The central skill occurs after meditation truly begins on the 4th stage. It is called seshin, or introspection. It is an awareness of mental activities. Sheshin has three qualities:
- Seeing the meditator (yourself) and knowing what you’re doing.
- Seeing whether the mind is on the object of meditation
- Sensing obstacles to meditation.
In order to do the second and third, the first skill is mandatory. Sheshin needs to know what the meditator is doing or the perceiver is doing. It needs to know what’s happening in the mind.
Sheshin senses the meditator focused on the object of meditation. This ability of the mind to know itself, to see what the mind is doing is pre-existent. The skill does not need to be created. It does need to be discovered and strengthened, however.
It’s considered as the sixth sense: feeling, seeing, hearing, touching, tasting, smelling, and perceiving mental events. This is the same capacity – knowing the mind’s activity.
We have the ability to know what’s going on in our mind. This ability is poorly developed. It’s so poorly developed in the West that we don’t even acknowledge it as one of the six senses. I would encourage you to develop this native ability. Know what’s going on in your mind. Know your mind. See your mind. Study your mind.
This awareness can be developed so that there’s a sense of knowing the awareness, the Sheshin, knowing when we are meditating and when we’re not meditating. In other words, when the mind leaves the object of meditation, we notice. We’re still sitting there, but we’re engaged in some fantasy of past and future.
Strengthening that awareness more and more and more gives it that role. Practice seeing when you’ve lost the meditation and this will bring you back to the meditation.
The third skill is sensing obstacles that are occurring now and that might be coming up to the meditation. The awareness knows the mind. It knows it at a more subtle level than simply whether it’s lost the object or not. It also knows this is when meditation gets more advanced. It knows when the mind is becoming too tightly focused on the object of meditation or too loose in regards to the meditation.
The awareness is how we keep the balance. The obstacles, those obstacles of tightness and looseness generally come up past the fourth stage when genuine meditation is beginning to take hold. But before then, instead of simply listing all the stages, listing all the factors, listing all the obstacles, and listing all the antidotes, I’m taking the tack of working with the different stages of meditation.
The preparation of the first three stages leads to true meditation in the fourth stage. The actual meditation of the fourth through seventh stages and increases the meditation of the later seventh through the ninth stage.
Obstacles and Antidotes
The next point introduces the five obstacles, then the eight antidotes. These are listed at the top table in this post. Everyone has difficulty meditating. The five obstacles are laziness, forgetting the instructions, wildness/dullness or lethargy, not applying the antidotes, and overapplying the antidotes. See the 5 Hindrances to Meditation for a deep dive into these.

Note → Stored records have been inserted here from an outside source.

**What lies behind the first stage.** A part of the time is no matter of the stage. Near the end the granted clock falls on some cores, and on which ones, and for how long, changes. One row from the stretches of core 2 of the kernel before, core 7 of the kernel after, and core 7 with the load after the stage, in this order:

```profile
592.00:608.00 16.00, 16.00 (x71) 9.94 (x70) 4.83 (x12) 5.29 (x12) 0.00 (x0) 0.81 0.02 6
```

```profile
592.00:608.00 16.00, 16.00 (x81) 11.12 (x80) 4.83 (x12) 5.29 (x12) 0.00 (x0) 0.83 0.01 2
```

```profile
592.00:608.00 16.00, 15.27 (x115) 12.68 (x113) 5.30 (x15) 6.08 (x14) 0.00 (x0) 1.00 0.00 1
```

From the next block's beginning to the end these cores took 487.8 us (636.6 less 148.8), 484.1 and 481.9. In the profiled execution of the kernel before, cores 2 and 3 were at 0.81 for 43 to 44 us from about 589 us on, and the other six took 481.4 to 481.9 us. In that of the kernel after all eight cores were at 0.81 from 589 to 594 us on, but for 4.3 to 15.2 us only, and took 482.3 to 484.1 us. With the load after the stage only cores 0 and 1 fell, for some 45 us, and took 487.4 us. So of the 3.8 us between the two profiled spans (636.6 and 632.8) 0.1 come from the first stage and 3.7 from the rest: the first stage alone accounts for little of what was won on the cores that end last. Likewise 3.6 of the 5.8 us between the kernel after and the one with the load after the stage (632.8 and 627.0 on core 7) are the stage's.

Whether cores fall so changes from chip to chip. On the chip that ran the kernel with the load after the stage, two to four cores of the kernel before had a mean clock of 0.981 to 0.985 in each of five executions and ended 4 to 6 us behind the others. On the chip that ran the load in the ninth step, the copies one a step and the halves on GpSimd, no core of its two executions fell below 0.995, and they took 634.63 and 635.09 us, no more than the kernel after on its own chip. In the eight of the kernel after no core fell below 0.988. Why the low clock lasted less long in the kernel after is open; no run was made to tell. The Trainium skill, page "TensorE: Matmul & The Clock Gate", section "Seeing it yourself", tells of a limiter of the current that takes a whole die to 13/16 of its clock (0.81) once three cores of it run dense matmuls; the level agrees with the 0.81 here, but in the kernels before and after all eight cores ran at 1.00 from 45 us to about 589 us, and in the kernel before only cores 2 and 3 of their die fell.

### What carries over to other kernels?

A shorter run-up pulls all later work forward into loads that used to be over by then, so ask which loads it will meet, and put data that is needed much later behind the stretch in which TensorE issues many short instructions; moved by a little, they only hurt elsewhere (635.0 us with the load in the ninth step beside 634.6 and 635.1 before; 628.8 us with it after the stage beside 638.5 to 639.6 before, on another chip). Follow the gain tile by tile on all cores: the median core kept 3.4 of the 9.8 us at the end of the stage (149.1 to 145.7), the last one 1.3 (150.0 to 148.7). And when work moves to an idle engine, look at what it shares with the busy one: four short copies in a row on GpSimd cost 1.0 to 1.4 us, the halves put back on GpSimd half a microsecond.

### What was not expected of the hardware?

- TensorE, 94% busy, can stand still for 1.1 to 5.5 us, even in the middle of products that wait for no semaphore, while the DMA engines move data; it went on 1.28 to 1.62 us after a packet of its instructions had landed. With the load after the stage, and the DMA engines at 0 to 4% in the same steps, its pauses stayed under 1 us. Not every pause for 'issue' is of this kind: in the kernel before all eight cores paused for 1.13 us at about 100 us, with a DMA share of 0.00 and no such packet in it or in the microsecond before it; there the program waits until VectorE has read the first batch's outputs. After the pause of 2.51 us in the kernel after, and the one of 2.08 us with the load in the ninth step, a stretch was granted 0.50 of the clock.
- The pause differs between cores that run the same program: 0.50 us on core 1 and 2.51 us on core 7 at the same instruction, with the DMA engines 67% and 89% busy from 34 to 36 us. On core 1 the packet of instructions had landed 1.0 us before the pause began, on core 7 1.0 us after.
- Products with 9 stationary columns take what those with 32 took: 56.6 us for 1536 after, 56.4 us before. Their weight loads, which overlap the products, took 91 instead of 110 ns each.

At this point, laziness is the main obstacle. It means not getting to the cushion. It also means not taming the mind and not developing motivation. See the 4 types of laziness at the above link.
After overcoming laziness, the next issue is forgetting the instructions. It’s just not remembering how to meditate. When this obstacle is overcome, valid meditation will occur through effort. In other words, not forgetting the instructions is the definition of meditation to some extent.
The 3 Qualities of Meditation
- Stability
- Clarity
- Power
These are sequential. Stability is non-wandering of mind. The focus remains on the object. Clarity is vividness and detail. The meditative object becomes very subtle and is seen more and more precisely. Power is knowing that the mind is vibrant, full of energy. You gain full control of the mind and what it is doing. Focus is extremely strong. Distractions are absent. The mind feels capable of great accomplishment.
9 Stages of Resting the Mind
With those pieces in place, we can look at the nine stages. The nine stages are
- Placement
- Continuous placement
- Repeated placement
- Close placement
- Taming
- Pacifying
- Thoroughly pacifying
- One-pointedness
- Equanimity.
Placement
In order to enter the first stage, we do need two critical components. An understanding of what it means to meditate, place the mind on the object and leave it there, and motivation, wanting to do it.
We need to want it and we need a sense of direction and clarity on what it is we’re doing. A good thing to do is to sit down and say, “Now I’m going to meditate, I’m going to place my mind on the object of meditation, typically the breath at the stage, and leave it and allow it to remain there. If it wanders, we’ll bring it back.”
A simple statement like that, which can be repeated every time you sit down, is extremely helpful. You know what you’re doing and you do it. We can also meditate on various texts or ideas like the four reminders or refuge practice or bodhicitta and so forth, but generally, we’re working on straightforward Shamatha here.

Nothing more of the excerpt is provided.